La misma semana en la que se estrenaba Cry Macho, la película dirigida y protagonizada por un Clint Eastwood de 91 años, el expresidente José María Aznar afirmaba que ni estaba jubilado ni se pensaba jubilar jamás. Casi al mismo tiempo, Maluma se definía en una entrevista como un orgulloso adicto al trabajo, igual que había hecho poco antes Armin Laschet, el candidato a las elecciones alemanas que sustituyó a Angela Merkel al frente de la CDU.

 

Aunque parece el principio de un chiste malo y un poco boomer, esta colección de muestras exageradas de amor por el trabajo es muy sintomática de la relación que como sociedad mantenemos con lo laboral. No miramos igual a alguien que nos dice que es adicto al trabajo que alguien que dice que es adicto al CBD, al alcohol o las apuestas online. De hecho, al margen de cualquier valoración clínica, ni tan solo se considera un verdadero problema: al contrario, nos identificamos con el malestar de Maluma durante el confinamiento ante la imposibilidad de sentirse útil y productivo, igual que celebramos que Clint Eastwood siga en plena forma, aportando su arte al mundo.

 

 

Esta prevalencia de los discursos celebratorios en torno a la figura del adicto al trabajo es sintomática no solo por el sesgo de género, edad y clase social, sino también por el hecho que esta misma semana llegaba a las librerías españolas el ensayo de Anne Helen Petersen titulado No puedo más, donde se narra la epidemia de depresión y fatiga que cada vez afecta a un mayor número de personas. El agotamiento generalizado del que habla Petersen parece indisociable de esa movilización mediática del amor por el trabajo en el contexto de capitalismo salvaje, donde se ha disuelto la barrera que separaba la vida privada de la pública –especialmente con el teletrabajo– y se nos anima a ser “empresarios de nosotros mismos”.

 

Del trabajo dependen no solo nuestros ingresos y la posibilidad de acceder a una vivienda y llevar una vida digna, sino también nuestra felicidad y nuestra identidad. Todo es trabajo, independientemente del horario laboral, si es que tenemos alguno: también a las personas en situación de desempleo se las anima a trabajar en sí mismas, a invertir en aumentar su empleabilidad, ya sea acumulando capital educativo, cultural o social. Además, cualquier error, fracaso o muestra de debilidad pasa a ser considerado como una falta de voluntad o de compromiso: ¿te has marchado de la oficina a tu hora sin haber terminado el proyecto? ¿No has trabajado durante el fin de semana? ¿Has dejado de formarte en tus ratos libres? ¿Seguro que no quieres participar de las actividades de team building? ¿Cómo vas a encontrar trabajo si no tienes el nivel B1 de inglés?

 

A pesar de la ubicuidad de estos discursos, incluso la posibilidad de ser un adicto al trabajo está desigualmente repartida. La romantización del sujeto productivo no solo genera una serie de malestares intrínsecos a la esfera laboral –cansancio, ansiedad, depresión y todo tipo de problemas de salud física y mental relacionados con una situación de explotación–, sino que además tiene graves implicaciones en la división sexual del mercado de trabajo –menospreciando el trabajo doméstico y los cuidados como trabajo no productivo y no remunerado– así como sobre la crisis climática –favoreciendo el aumento de las emisiones y el establecimiento de patrones de desplazamiento y consumo no sostenibles.

 

 

“Elige un trabajo que te guste y no tendrás que trabajar jamás”
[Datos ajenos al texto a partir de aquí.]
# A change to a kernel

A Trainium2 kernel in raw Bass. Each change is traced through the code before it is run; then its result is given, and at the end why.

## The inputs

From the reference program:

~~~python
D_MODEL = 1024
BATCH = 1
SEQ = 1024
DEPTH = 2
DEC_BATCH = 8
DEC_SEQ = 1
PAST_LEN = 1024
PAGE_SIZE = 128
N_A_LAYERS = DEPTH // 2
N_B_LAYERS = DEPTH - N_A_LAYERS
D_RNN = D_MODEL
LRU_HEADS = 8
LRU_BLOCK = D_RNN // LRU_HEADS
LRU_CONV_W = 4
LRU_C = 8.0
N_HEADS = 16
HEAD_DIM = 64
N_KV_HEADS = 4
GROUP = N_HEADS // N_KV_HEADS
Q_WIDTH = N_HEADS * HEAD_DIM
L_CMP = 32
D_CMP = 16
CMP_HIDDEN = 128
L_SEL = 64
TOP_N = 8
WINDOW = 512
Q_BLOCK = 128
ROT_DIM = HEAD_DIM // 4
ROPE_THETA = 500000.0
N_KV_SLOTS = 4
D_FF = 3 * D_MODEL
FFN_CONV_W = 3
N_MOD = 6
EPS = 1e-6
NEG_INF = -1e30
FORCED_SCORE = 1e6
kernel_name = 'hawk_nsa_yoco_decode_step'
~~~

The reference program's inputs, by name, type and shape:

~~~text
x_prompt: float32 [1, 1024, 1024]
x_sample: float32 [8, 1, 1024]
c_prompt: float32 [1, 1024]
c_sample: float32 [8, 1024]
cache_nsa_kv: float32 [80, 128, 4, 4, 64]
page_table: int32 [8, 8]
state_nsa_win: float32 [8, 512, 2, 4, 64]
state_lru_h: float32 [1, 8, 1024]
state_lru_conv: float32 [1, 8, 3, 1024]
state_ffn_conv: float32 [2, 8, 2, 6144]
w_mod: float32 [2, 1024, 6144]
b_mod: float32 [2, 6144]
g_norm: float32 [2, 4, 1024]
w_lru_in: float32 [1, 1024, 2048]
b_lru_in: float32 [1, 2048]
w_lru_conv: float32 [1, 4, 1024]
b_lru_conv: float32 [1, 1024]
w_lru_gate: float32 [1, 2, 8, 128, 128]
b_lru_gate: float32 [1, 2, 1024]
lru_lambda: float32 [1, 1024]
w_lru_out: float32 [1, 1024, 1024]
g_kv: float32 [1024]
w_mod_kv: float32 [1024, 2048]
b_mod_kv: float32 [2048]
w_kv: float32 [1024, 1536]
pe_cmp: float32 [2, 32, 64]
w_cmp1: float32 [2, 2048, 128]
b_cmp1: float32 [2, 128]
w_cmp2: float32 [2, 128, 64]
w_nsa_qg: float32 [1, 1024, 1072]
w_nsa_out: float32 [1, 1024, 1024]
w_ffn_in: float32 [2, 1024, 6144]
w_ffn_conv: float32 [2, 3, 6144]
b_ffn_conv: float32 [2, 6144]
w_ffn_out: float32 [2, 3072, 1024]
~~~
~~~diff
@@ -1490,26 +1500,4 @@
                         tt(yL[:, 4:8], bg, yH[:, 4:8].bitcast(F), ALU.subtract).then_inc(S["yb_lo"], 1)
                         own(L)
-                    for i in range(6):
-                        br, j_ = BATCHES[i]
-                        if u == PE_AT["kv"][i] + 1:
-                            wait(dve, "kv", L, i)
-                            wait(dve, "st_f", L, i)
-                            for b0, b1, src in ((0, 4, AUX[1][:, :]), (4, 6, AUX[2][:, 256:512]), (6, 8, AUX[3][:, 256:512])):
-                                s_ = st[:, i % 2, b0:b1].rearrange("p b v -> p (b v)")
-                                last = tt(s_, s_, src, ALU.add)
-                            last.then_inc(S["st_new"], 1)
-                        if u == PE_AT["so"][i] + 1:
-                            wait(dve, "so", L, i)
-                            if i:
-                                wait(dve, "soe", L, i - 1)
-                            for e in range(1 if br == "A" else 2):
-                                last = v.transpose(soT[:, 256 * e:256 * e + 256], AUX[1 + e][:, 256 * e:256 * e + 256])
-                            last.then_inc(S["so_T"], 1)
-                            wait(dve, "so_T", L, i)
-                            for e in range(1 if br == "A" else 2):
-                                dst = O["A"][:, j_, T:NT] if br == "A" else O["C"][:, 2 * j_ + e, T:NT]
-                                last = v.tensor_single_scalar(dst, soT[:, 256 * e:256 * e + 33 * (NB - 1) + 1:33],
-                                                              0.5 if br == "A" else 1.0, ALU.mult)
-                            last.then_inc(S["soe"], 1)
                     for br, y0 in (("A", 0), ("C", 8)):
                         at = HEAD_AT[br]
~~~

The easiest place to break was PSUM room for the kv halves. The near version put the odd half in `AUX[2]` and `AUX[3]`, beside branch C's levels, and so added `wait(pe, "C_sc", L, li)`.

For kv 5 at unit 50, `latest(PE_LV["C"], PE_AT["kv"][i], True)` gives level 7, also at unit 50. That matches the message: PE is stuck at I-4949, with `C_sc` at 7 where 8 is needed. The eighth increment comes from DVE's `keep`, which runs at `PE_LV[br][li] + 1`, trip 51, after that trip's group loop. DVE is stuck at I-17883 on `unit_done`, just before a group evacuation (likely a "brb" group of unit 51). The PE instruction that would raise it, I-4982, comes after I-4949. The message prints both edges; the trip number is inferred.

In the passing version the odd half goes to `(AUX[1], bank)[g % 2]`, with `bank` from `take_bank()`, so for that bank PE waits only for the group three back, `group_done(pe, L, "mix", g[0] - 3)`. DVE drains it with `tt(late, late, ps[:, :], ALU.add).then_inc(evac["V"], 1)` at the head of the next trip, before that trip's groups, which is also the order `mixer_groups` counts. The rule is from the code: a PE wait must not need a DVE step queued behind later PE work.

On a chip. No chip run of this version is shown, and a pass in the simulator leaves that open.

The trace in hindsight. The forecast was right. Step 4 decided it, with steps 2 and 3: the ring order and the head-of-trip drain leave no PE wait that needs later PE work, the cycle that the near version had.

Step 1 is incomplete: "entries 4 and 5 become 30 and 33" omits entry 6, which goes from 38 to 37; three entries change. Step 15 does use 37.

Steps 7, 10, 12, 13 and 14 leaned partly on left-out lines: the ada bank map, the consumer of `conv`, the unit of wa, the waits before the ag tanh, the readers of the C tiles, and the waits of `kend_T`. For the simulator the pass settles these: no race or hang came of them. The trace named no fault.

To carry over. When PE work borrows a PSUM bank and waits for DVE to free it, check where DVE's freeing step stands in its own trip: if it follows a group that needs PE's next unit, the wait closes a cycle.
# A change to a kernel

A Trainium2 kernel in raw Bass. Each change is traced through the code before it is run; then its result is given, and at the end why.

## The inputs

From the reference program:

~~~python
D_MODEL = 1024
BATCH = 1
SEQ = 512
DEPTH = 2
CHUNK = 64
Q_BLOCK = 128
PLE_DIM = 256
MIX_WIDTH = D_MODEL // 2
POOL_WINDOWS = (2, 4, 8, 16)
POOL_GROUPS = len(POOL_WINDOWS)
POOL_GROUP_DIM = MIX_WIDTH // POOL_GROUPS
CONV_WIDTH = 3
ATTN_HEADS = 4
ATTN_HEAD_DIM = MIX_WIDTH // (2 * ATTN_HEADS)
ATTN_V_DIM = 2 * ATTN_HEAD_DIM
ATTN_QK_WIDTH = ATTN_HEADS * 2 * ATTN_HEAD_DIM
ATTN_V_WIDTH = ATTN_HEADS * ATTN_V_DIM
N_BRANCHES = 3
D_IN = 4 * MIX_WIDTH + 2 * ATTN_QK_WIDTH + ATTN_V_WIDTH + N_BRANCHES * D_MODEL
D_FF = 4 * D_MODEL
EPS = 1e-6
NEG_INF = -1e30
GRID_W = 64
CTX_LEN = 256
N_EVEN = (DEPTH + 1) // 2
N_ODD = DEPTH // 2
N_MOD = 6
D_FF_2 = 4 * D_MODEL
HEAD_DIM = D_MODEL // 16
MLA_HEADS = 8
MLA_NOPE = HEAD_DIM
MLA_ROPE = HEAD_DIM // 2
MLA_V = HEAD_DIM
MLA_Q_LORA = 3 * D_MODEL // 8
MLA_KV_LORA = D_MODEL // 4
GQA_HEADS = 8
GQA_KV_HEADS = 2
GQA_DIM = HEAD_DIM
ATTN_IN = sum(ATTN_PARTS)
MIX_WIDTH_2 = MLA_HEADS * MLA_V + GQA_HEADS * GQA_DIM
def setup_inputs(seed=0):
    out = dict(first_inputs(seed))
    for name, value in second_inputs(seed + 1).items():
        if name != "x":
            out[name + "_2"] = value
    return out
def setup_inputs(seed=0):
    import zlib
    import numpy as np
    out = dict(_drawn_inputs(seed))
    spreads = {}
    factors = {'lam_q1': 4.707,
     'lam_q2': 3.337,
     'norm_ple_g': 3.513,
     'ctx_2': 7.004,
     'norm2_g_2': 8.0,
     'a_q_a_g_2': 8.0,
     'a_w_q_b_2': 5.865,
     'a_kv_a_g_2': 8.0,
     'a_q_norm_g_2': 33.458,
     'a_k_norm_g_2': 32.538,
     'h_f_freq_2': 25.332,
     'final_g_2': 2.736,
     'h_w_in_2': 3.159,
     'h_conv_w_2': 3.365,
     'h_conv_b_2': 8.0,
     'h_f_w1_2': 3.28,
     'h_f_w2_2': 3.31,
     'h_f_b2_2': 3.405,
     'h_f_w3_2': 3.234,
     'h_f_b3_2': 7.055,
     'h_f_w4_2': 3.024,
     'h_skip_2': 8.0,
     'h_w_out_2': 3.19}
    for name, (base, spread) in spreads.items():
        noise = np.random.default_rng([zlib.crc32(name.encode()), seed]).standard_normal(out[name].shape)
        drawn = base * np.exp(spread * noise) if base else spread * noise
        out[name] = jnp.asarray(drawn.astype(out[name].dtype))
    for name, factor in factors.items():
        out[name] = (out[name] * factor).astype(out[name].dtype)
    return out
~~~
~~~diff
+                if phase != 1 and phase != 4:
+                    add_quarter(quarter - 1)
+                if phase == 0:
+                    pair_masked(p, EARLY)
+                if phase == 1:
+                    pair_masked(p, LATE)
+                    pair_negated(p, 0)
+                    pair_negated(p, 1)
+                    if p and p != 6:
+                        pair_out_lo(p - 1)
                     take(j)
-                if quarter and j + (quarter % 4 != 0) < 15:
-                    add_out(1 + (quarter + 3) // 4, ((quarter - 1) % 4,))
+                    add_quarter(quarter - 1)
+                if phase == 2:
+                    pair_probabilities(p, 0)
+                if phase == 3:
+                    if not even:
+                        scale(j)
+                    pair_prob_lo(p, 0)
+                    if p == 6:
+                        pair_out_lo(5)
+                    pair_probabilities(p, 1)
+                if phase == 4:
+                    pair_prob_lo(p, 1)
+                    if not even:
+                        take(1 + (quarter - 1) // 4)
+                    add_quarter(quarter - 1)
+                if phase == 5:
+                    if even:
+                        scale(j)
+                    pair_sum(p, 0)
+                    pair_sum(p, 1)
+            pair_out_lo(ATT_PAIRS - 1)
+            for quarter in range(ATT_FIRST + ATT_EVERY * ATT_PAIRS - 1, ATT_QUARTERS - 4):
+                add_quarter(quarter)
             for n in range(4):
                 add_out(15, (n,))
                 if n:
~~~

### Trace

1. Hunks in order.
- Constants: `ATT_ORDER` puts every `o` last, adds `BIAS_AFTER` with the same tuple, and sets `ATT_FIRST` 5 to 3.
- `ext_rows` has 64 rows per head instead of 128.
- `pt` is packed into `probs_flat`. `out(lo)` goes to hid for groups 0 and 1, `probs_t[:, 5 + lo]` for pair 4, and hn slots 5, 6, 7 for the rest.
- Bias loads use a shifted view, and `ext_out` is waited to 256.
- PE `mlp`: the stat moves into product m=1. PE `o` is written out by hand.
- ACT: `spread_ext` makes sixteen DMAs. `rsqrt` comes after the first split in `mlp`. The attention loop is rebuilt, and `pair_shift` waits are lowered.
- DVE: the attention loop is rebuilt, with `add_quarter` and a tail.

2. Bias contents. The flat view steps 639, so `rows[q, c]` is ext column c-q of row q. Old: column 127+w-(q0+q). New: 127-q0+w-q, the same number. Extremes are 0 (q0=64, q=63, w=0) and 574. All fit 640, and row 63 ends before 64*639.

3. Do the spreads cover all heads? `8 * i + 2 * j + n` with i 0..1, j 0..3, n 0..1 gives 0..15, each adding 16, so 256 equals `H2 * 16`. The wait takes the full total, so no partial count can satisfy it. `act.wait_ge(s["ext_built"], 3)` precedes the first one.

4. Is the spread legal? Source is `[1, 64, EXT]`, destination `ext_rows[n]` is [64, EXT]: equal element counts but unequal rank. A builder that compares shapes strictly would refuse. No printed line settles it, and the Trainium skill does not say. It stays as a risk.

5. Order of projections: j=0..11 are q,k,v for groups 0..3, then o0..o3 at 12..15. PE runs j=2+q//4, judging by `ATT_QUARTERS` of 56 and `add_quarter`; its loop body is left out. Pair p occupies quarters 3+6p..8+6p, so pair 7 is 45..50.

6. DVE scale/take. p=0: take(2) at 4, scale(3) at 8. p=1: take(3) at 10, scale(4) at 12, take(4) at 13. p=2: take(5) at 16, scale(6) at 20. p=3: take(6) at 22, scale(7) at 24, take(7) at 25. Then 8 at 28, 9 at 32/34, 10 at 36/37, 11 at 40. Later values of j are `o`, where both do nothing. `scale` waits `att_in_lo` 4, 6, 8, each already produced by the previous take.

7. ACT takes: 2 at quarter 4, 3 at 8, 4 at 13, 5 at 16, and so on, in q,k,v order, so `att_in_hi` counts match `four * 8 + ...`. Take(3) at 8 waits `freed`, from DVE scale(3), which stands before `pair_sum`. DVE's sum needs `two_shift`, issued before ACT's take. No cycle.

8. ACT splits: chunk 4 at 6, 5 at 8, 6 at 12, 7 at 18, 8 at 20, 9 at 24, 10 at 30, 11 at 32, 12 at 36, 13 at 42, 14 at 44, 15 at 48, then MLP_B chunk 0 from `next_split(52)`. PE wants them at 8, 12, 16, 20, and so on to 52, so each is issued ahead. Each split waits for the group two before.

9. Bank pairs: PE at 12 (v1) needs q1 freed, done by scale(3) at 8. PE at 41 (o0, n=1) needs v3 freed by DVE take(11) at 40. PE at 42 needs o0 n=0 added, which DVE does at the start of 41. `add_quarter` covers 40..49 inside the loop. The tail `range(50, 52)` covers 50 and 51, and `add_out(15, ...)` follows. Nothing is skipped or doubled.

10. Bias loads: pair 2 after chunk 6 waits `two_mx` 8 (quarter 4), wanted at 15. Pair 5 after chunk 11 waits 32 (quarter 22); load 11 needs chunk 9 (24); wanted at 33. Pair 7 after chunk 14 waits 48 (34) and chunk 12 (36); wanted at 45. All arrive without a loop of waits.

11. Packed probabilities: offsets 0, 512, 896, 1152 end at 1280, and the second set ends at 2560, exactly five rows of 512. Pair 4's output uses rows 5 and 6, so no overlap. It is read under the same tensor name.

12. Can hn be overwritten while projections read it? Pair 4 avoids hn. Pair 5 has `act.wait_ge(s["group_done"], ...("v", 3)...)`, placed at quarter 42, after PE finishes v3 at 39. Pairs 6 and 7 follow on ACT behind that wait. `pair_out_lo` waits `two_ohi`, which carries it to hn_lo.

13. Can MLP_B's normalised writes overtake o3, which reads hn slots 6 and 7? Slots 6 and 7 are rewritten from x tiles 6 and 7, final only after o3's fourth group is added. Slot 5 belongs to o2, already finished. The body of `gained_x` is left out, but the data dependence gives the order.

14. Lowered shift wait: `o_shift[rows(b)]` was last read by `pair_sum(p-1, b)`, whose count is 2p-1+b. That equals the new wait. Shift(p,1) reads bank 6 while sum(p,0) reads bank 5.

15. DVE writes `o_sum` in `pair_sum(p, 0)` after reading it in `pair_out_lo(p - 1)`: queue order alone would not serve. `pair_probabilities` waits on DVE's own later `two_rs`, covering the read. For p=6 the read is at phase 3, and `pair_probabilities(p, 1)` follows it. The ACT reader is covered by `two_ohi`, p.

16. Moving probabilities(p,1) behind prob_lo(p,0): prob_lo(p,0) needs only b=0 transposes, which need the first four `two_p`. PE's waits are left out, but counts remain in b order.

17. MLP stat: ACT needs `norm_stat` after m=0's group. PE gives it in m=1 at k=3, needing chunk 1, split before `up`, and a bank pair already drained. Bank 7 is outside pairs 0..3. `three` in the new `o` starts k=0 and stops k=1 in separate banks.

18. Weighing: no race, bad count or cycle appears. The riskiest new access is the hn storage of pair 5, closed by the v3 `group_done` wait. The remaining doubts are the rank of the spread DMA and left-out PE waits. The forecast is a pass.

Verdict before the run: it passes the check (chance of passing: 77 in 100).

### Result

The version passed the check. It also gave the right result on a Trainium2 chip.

Quizá en el mundo del emprendimiento es donde esta presión es más evidente, y la romantización del adicto al trabajo forma parte del credo que se imparte en másters, talleres y mentorías. Diana Ballart lo ha vivido en primera persona como CEO de The Smart Lollipop, una startup que está desarrollando un dispositivo médico no invasivo, pensado especialmente para niños, que consiste en un caramelo inteligente que analiza la saliva para detectar enfermedades. “Ser workaholic en el mundo emprendedor está muy bien visto: es mejor ser workaholic que trabajar solo ocho horas, porque significa que tienes un rol importante o que eres imprescindible dentro de la empresa. Pero eso es mentira, no es cuestión de trabajar más horas, sino de lo productivo que puedas ser las horas que trabajas. A largo plazo, el trabajar por trabajar es contraproducente, porque acabas agotado y pierdes el foco”.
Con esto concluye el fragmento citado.